Three-dimensional infrasonic wave propagation above irregular boundaries

Student thesis: Doctoral ThesisDoctor of Philosophy (PhD)

Abstract

This thesis deals with the propagation of infrasonic waves above irregular boundaries using a numerical approach based on the parabolic equation (PE) method. The first part of the thesis is dedicated to the development of a two-dimensional parabolic equation (2DPE) method, based on the well-known Beilis-Tappert coordinate shift map. While the original theory was limited to a narrow-angle formulation, it is here extended to wide-angle propagation by using higher-order Padé series to approximate the pseudo-differential square-root operator. The equation is numerically solved using the implicit Crank-Nicolson finite-difference scheme and validated against both analytical solutions (in the case of propagation above a flat impedance surface) and a COMSOL Finite-Element model (in the case of propagation above an irregular Gaussian surface). Simulations show a good agreement between the analytical models and the 2DPE. The wide-angle formulation allows for a more accurate representation of the pressure field at higher-altitude while maintaining the accuracy of the original first-order shift map.

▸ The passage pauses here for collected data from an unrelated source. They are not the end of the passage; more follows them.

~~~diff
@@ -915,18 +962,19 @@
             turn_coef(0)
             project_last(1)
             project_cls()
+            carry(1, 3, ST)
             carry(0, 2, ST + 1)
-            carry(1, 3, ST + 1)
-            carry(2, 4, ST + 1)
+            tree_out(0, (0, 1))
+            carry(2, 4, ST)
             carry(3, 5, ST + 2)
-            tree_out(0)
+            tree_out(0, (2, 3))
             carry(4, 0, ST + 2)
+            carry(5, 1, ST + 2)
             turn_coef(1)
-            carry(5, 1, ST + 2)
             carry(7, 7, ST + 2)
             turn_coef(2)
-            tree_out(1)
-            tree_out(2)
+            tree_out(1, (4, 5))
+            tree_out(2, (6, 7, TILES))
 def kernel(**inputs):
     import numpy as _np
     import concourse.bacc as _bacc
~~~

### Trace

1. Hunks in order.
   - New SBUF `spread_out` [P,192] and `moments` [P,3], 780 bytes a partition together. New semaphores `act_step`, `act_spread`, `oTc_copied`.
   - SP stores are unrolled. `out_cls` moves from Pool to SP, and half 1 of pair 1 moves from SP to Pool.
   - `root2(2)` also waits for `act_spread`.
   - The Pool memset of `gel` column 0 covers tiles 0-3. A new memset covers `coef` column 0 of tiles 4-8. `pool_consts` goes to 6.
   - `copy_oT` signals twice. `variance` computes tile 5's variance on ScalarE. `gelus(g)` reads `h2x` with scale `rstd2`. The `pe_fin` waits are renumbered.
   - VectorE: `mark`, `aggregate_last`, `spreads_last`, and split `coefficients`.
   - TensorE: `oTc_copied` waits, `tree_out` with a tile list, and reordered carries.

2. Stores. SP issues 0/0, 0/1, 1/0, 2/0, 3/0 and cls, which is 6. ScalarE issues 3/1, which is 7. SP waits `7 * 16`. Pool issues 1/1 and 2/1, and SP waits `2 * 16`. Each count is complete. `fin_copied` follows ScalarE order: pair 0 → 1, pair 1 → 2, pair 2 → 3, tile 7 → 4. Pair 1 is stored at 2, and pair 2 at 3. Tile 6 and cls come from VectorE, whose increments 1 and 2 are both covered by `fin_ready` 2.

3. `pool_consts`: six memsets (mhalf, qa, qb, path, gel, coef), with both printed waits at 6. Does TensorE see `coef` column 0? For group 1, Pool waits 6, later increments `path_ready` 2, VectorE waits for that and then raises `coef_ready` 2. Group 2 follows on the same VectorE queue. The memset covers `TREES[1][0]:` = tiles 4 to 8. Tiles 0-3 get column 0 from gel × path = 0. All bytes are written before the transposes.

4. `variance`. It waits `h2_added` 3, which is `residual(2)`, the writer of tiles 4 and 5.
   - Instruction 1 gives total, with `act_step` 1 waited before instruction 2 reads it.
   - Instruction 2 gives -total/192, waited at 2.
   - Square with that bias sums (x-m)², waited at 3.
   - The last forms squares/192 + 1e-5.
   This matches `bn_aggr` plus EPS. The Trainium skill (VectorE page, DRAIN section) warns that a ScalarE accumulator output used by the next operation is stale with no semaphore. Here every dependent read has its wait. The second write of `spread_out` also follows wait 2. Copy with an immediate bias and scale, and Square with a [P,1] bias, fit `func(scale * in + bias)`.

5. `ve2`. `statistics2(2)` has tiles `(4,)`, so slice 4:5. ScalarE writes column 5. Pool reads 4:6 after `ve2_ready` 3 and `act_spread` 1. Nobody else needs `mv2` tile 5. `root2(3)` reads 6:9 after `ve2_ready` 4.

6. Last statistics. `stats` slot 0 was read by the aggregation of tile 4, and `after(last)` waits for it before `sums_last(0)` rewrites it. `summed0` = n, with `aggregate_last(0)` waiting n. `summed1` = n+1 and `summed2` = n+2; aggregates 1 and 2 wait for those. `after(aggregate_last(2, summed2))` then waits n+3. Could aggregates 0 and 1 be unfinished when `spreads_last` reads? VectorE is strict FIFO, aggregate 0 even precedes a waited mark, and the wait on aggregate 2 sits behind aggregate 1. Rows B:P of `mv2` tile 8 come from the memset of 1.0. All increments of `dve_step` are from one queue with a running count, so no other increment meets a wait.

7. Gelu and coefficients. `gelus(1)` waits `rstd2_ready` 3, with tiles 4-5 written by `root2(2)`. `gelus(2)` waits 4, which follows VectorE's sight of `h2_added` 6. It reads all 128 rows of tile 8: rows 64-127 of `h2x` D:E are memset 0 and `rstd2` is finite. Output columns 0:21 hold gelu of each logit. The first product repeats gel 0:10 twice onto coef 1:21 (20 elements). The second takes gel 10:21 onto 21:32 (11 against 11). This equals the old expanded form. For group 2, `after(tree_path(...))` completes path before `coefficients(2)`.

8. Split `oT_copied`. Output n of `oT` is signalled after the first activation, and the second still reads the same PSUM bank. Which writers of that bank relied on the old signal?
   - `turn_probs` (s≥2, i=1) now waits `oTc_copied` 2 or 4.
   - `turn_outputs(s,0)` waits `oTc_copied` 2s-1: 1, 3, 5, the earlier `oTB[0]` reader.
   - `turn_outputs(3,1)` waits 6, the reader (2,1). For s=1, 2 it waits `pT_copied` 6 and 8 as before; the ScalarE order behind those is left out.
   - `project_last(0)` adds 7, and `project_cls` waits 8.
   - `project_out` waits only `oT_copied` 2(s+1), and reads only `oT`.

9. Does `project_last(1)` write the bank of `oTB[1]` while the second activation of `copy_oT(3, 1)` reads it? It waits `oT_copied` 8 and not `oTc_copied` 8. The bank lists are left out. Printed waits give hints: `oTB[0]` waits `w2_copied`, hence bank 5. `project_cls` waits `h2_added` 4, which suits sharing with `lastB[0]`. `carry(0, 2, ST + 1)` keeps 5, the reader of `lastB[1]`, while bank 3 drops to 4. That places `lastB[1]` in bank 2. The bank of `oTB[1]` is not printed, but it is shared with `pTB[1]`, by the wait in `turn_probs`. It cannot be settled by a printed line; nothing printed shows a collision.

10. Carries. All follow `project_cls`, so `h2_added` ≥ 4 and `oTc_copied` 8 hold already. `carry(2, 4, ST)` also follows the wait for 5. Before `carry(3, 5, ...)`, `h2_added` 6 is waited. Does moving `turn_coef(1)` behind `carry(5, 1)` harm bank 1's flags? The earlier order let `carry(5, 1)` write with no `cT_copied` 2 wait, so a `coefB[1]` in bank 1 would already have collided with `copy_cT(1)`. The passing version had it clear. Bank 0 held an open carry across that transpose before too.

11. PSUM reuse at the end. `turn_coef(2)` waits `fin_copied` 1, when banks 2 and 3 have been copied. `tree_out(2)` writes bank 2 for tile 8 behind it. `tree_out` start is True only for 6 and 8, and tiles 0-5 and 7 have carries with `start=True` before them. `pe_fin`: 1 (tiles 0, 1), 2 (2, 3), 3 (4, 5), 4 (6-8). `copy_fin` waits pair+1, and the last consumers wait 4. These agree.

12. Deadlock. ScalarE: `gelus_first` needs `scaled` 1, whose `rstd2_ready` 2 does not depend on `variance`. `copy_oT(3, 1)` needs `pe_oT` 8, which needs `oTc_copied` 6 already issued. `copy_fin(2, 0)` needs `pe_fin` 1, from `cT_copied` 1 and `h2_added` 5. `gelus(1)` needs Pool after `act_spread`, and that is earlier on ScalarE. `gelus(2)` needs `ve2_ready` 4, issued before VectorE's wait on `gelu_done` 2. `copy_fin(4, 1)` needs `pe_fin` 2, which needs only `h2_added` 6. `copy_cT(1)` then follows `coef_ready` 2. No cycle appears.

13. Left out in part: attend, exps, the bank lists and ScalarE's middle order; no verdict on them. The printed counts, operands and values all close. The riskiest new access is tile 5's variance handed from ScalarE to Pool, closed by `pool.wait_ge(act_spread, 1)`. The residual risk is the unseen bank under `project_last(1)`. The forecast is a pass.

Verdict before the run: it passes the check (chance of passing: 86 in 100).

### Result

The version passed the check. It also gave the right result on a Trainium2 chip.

A significant part of the thesis is dedicated to the derivation of a novel three-dimensional parabolic equation (3DPE) that takes into account both irregular boundaries and refraction from a layered atmosphere, with an effective sound speed profile. This development represents a first attempt at applying the PE method to three-dimensional surface scattering, in the context of atmospheric acoustics. Here, a coordinate transformation method is used on the Helmholtz equation to express the problem in a flattened domain, where simplified impedance boundary conditions can be easily enforced. Realistic propagation problems in infrasonic wave modeling typically involve large-scale simulations. As a result, the main focus of the proposed method is the derivation of an efficient numerical scheme, avoiding the inversion of a large sparse system. This has been achieved by a combination of a small-slope assumption and the use of an iterative gradient scheme, which involves the computation of tridiagonal matrices only. Another solution, based on the Alternate Direction Implicit (ADI) and the Split-Step Padé scheme, has also been proposed to extend the method to wide-angle propagation.

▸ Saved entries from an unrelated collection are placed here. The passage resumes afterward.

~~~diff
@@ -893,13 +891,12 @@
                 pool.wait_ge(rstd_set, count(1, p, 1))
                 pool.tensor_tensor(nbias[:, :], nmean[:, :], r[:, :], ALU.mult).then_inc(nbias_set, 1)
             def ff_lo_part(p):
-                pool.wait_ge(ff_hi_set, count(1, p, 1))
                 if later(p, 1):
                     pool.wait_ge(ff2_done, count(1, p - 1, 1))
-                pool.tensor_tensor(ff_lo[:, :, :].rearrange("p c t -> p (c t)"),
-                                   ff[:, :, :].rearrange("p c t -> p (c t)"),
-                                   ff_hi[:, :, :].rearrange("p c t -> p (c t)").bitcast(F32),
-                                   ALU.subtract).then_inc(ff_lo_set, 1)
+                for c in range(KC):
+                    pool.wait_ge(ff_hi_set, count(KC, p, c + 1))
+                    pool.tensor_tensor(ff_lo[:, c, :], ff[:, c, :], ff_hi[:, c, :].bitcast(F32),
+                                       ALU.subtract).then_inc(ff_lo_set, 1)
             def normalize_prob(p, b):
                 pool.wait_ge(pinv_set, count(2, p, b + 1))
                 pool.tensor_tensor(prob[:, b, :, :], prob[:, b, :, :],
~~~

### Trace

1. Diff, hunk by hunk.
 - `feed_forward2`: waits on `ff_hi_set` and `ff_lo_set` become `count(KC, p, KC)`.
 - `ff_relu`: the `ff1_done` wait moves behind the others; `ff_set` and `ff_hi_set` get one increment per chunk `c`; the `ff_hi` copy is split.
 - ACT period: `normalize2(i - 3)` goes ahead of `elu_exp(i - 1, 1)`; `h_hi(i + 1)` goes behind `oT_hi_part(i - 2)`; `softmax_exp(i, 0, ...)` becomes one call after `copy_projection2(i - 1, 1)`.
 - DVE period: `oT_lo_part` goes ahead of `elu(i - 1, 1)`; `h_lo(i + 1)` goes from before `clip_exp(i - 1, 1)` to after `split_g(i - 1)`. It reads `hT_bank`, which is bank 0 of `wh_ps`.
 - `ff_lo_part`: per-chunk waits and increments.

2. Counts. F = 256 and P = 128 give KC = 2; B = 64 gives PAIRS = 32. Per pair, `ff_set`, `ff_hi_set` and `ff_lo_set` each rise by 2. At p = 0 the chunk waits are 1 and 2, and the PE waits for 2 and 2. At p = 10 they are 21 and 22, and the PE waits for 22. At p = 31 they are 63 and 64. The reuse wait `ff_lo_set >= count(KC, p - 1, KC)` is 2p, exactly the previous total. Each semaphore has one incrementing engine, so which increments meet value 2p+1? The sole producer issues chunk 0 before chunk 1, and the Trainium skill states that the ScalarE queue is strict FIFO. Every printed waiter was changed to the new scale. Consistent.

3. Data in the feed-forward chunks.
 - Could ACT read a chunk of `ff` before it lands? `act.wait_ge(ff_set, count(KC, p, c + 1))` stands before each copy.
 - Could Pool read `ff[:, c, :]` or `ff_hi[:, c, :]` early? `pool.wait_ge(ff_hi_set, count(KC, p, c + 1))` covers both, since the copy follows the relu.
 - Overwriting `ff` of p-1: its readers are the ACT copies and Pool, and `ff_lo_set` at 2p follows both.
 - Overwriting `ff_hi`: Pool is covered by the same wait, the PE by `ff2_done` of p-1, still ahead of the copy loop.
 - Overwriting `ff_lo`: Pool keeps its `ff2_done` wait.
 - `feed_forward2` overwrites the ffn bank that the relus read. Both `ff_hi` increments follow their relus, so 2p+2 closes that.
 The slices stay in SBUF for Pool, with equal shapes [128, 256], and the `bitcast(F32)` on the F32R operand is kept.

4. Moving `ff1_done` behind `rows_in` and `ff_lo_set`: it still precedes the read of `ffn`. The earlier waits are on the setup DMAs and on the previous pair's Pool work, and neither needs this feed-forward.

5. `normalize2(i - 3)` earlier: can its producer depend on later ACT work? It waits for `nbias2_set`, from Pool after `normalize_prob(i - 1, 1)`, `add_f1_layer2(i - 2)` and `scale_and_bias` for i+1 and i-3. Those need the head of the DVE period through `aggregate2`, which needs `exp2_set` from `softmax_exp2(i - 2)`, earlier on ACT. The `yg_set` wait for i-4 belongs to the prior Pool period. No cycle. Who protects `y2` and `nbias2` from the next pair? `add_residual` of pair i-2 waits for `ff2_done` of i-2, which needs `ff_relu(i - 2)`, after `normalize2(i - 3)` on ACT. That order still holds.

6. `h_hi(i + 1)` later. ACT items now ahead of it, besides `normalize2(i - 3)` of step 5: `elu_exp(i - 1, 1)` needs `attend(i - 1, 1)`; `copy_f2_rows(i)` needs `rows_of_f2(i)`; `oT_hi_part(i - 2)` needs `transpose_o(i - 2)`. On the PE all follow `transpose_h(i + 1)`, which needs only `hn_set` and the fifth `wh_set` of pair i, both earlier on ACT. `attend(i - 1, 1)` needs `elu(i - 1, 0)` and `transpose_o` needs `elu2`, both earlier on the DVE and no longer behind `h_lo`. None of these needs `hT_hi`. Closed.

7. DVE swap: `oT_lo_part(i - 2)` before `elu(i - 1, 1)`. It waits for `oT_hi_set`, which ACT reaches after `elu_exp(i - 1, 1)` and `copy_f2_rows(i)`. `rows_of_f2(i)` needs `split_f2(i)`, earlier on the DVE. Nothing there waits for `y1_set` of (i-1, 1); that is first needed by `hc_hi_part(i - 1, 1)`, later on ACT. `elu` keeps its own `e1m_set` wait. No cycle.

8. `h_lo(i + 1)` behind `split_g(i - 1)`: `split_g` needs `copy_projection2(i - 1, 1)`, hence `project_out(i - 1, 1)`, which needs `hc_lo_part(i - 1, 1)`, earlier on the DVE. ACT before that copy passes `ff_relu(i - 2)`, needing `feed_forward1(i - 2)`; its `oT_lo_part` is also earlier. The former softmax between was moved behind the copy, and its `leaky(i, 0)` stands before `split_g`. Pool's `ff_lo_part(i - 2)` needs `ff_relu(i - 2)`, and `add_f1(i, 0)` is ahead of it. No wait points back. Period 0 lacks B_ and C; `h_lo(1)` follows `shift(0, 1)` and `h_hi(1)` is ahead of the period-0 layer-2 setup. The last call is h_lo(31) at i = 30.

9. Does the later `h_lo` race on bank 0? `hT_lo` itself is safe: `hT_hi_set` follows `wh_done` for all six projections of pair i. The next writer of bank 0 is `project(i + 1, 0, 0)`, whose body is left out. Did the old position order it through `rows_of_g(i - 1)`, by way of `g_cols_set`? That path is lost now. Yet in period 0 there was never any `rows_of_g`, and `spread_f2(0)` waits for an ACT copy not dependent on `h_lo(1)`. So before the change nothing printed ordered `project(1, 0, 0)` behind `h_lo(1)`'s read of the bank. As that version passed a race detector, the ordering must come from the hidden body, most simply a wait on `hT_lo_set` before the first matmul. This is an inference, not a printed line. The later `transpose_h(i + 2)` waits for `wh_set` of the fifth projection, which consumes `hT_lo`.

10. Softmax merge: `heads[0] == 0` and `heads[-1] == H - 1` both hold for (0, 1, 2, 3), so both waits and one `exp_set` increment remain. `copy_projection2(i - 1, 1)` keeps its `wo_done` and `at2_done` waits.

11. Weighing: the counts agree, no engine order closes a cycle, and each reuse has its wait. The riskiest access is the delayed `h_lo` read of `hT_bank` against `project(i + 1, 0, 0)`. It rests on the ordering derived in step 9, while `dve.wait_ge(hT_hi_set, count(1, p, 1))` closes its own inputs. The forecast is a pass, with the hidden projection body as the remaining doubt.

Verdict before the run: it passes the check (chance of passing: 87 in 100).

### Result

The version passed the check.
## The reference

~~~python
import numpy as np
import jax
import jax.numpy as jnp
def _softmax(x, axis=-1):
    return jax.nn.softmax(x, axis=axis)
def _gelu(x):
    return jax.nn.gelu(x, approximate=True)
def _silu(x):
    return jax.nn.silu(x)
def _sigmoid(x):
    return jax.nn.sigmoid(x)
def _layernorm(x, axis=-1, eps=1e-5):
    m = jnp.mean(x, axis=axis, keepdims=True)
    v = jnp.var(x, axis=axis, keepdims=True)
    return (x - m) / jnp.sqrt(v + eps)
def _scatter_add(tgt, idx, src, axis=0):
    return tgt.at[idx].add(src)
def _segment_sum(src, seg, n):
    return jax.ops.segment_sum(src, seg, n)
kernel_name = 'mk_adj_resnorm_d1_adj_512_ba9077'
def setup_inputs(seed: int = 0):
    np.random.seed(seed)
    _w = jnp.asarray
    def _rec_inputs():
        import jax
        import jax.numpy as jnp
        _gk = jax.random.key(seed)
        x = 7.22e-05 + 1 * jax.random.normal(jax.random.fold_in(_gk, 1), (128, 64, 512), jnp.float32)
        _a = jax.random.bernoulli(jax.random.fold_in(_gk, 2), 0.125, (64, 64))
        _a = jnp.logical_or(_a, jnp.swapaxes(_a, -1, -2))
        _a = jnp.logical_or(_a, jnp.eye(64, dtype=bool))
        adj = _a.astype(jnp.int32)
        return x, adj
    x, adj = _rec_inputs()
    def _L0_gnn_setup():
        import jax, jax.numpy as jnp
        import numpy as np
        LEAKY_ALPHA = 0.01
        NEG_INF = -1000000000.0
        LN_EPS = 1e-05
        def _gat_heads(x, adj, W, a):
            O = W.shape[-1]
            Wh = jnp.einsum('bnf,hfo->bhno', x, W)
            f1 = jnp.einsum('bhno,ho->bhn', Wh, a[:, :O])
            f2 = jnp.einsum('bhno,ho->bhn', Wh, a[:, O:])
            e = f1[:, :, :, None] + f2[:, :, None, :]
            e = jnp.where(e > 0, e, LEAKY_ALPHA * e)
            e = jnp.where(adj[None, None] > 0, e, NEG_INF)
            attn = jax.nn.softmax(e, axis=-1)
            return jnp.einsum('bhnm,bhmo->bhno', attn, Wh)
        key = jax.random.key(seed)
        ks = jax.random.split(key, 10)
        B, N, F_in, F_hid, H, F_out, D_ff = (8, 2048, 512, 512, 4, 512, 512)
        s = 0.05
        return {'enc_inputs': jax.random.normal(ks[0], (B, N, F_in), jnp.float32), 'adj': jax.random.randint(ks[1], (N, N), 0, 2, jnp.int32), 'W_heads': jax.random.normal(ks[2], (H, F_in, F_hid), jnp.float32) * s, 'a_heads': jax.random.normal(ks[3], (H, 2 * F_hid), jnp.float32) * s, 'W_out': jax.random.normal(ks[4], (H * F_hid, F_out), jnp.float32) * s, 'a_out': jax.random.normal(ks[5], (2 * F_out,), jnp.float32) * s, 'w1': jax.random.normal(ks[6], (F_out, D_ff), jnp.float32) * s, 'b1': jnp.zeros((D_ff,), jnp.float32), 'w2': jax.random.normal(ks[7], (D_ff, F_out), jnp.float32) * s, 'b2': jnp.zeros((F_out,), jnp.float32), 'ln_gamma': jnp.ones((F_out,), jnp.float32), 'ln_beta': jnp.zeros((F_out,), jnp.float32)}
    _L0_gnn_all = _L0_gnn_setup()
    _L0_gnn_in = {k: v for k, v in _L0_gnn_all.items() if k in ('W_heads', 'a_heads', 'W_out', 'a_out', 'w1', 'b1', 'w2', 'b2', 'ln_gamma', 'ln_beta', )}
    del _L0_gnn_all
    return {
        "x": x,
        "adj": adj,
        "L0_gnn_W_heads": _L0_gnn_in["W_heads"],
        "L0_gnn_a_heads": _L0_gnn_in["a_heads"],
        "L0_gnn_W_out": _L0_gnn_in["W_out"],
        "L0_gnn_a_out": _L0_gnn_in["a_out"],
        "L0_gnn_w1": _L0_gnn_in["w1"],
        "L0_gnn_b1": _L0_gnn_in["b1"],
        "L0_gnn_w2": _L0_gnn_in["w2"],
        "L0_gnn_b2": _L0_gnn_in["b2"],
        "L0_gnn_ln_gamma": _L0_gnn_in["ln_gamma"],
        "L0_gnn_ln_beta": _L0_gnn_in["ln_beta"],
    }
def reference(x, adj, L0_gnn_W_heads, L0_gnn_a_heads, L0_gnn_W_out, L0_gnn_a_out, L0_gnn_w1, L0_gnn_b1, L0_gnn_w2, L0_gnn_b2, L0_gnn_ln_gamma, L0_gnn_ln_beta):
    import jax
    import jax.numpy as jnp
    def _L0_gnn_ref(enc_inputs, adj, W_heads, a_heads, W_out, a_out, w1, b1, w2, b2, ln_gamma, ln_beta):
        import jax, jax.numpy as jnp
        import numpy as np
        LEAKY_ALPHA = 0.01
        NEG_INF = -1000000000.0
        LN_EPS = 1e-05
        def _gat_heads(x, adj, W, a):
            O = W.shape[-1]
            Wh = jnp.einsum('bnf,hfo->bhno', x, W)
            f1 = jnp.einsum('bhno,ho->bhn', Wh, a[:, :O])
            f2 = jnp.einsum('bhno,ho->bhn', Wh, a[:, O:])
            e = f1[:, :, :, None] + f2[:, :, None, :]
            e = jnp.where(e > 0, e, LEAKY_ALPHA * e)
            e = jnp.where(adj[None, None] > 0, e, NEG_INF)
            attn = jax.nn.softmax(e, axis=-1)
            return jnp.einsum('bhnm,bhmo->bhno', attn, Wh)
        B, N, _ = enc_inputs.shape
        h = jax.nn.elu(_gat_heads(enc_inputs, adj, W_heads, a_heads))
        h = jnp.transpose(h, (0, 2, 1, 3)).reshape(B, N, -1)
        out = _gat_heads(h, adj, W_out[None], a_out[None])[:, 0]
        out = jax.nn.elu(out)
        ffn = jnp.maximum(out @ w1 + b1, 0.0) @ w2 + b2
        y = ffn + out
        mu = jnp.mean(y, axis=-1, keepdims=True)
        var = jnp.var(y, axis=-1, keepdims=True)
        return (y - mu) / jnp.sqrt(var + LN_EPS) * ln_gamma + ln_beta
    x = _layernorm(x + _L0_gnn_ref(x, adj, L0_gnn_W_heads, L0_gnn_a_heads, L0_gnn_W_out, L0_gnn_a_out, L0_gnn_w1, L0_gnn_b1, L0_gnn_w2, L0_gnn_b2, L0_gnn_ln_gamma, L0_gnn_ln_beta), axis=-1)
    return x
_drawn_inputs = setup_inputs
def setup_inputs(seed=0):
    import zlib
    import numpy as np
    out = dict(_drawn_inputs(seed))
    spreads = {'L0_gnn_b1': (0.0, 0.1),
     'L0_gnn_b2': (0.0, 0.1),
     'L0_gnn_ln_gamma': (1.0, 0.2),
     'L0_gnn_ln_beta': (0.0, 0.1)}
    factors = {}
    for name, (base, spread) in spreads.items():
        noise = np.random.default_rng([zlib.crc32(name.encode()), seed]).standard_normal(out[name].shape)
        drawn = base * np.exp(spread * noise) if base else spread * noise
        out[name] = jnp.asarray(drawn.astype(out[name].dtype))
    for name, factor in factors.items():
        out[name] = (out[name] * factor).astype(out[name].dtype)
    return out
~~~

A parametric study has also been proposed to quantify the diffraction of infrasonic waves by a bivariate Gaussian surface of variable height. The frequency range considered spans from 0.5 Hz to 10 Hz, for a propagation range of 10 km and an obstacle size that varies between 0 and 300 m of height. The obstacle scale, which is simply the ratio of the Gaussian surface height to the wavelength (i.e h0/λ) is proven to be the governing parameter of the existence of diffractive effects in the shadow zone, downstream of the obstacle. A comparison with the 2DPE shows a difference in Sound Pressure Level (SPL) between 3 dB and 10 dB in the shadow zone. More simulations have been performed to investigate the coupled effects of irregular boundaries and atmospheric refraction, for linear, logarithmic and jet atmospheric sound speed profiles. It is shown that in the presence of terrain, transversal scattering effects become significant, even for smooth profiles and low frequencies. The parametric study has confirmed the existence of three-dimensional topographic effects in the higher end of the infrasound spectrum (f>1 Hz).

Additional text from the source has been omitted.